レポート

清水株式会社

2017/08/23

TDB企業コード:500123247 京都府京都市東山区 京都嵐山で元・「美空ひばり館」を運営 破産手続き開始決定受ける

「京都」 清水(株)(資本金1000万円、京都市東山区宮川筋四条下ル2-249、代表清算人清水弘氏)は、8月3日に京都地裁より破産手続き開始決定を受けた。

 破産管財人は拾井央雄弁護士(京都市中京区烏丸通二条上るヤサカ烏丸御所南ビル3階、京都北山特許法律事務所、電話075-241-2588)。財産状況報告集会期日は11月15日午前10時。

 当社は、1969年(昭和44年)10月に設立。80年代ごろまでは不動産の売買を中心に手がけていたが、バブル崩壊以降は、社有資産の有効活用にシフトし、京都の中心的な飲食店街である祇園にテナントビル3棟のほか、社有不動産の賃貸事業を展開していた。その後、94年3月には京都の代表的な観光地である嵐山に「美空ひばり館」をオープン。故・美空ひばり氏の作品や衣装や小道具など遺品を展示するなど京都の新たな観光スポットとして、同施設の運営、管理を手がけ、95年12月期には年収入高約12億4000万円を計上していた。

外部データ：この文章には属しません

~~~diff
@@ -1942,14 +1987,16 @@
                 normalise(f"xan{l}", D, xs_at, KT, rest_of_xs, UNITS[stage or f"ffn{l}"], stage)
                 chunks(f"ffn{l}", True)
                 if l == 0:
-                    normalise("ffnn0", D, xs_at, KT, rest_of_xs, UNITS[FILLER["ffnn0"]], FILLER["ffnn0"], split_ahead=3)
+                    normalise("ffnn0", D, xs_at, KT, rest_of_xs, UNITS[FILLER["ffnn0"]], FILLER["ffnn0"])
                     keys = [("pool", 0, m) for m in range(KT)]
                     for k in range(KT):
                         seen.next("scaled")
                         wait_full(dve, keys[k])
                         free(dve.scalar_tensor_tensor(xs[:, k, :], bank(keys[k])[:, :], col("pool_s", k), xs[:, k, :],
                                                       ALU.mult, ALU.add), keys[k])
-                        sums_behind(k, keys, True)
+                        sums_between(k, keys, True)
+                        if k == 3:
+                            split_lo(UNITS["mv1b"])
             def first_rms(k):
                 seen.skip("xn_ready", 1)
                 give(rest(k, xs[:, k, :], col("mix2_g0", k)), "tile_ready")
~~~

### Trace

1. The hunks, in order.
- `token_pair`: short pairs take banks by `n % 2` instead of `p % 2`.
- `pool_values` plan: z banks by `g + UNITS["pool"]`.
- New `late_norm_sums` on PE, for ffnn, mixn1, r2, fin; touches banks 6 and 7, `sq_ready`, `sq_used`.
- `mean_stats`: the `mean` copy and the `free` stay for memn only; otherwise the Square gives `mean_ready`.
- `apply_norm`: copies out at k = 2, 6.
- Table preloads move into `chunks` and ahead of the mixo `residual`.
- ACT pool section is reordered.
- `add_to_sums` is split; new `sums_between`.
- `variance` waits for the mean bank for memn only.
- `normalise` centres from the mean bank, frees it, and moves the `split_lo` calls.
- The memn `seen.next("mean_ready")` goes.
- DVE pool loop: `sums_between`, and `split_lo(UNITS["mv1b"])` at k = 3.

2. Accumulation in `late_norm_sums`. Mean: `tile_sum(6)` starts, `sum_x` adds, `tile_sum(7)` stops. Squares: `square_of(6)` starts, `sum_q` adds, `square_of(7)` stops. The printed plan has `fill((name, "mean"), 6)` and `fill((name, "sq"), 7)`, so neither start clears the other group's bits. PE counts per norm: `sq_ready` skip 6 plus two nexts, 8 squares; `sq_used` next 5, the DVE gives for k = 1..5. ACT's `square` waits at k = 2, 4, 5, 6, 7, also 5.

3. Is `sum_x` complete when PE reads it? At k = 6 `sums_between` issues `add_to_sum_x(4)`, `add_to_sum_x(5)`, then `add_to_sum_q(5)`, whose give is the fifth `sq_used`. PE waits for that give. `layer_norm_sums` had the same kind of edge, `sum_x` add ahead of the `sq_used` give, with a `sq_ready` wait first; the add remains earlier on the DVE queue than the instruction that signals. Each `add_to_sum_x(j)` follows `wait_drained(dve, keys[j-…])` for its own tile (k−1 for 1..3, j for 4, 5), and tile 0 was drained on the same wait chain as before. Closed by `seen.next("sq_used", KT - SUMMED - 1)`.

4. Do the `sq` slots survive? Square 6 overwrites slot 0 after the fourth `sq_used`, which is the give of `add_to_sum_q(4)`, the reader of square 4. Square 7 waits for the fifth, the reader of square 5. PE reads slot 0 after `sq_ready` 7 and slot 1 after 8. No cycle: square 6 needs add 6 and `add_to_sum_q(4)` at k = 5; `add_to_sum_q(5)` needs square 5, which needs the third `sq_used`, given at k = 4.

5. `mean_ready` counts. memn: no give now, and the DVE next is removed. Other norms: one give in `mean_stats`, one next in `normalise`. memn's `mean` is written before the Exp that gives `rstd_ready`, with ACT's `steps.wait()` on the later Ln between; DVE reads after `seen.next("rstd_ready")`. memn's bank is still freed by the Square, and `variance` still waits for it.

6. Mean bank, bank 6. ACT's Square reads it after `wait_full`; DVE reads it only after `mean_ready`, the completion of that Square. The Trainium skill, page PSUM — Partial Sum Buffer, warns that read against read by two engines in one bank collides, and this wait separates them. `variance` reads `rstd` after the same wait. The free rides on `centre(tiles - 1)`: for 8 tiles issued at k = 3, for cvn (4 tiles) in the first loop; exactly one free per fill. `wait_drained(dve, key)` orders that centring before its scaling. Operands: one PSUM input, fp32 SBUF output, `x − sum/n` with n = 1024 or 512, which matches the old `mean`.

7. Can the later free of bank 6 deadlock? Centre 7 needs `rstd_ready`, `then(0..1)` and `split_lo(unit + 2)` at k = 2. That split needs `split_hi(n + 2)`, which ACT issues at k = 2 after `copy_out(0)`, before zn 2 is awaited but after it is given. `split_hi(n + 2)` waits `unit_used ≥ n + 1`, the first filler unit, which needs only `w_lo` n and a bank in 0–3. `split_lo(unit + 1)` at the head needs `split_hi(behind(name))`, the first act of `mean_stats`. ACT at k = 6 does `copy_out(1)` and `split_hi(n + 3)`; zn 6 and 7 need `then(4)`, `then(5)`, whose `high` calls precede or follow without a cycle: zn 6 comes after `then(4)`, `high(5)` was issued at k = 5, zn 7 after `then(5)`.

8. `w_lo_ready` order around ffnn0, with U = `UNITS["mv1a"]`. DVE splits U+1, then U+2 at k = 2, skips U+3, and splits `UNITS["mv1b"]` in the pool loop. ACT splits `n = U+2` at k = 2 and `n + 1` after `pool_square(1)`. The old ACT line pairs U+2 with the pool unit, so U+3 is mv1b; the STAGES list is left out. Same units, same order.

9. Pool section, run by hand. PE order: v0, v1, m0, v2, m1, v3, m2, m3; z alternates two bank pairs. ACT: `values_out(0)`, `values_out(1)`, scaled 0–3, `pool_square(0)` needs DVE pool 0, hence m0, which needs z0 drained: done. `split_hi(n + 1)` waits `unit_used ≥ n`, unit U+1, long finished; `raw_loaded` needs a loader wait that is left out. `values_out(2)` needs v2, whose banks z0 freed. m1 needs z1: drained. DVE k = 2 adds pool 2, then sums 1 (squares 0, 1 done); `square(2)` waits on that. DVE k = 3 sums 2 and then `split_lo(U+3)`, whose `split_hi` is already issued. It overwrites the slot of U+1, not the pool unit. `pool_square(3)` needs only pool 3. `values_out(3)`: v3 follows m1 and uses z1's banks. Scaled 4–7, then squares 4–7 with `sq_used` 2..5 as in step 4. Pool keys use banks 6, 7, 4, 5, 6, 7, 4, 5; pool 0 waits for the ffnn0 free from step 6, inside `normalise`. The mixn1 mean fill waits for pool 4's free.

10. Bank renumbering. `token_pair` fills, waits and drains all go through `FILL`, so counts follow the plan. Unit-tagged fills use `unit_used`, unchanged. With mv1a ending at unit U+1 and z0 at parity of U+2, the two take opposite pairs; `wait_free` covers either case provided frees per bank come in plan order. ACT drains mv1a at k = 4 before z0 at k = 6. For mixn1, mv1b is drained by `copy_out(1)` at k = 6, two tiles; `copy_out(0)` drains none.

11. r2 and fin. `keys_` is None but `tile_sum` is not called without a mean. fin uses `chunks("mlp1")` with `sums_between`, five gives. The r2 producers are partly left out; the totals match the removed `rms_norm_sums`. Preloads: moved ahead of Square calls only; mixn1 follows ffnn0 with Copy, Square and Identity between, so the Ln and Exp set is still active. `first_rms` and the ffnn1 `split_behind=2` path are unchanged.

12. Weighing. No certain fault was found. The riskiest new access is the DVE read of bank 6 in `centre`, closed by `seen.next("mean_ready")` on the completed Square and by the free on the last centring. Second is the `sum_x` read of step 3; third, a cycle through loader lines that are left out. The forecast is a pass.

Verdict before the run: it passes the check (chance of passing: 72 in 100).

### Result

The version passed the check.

 しかし、以降は同施設の来館客数の減少を余儀なくされ、2000年12月期に年収入高が約6億5200万円にまで減少。同施設開設に伴う不動産取得資金や設備資金など借入金の返済負担が重く厳しい資金繰りを強いられていた。このため、一部社有不動産などの売却など経営の立て直しに努めたものの、業況に回復が見られず、2000年前半ぐらいには他社に同施設の運営を譲渡し、借入金の返済を進めていたが、2006年10月31日に株主総会の決議により解散していた。

 負債は現在調査中。

 なお、同施設に置かれていた展示物について、現在は東映太秦映画村内の京都太秦美空ひばり座に移転、展示されている。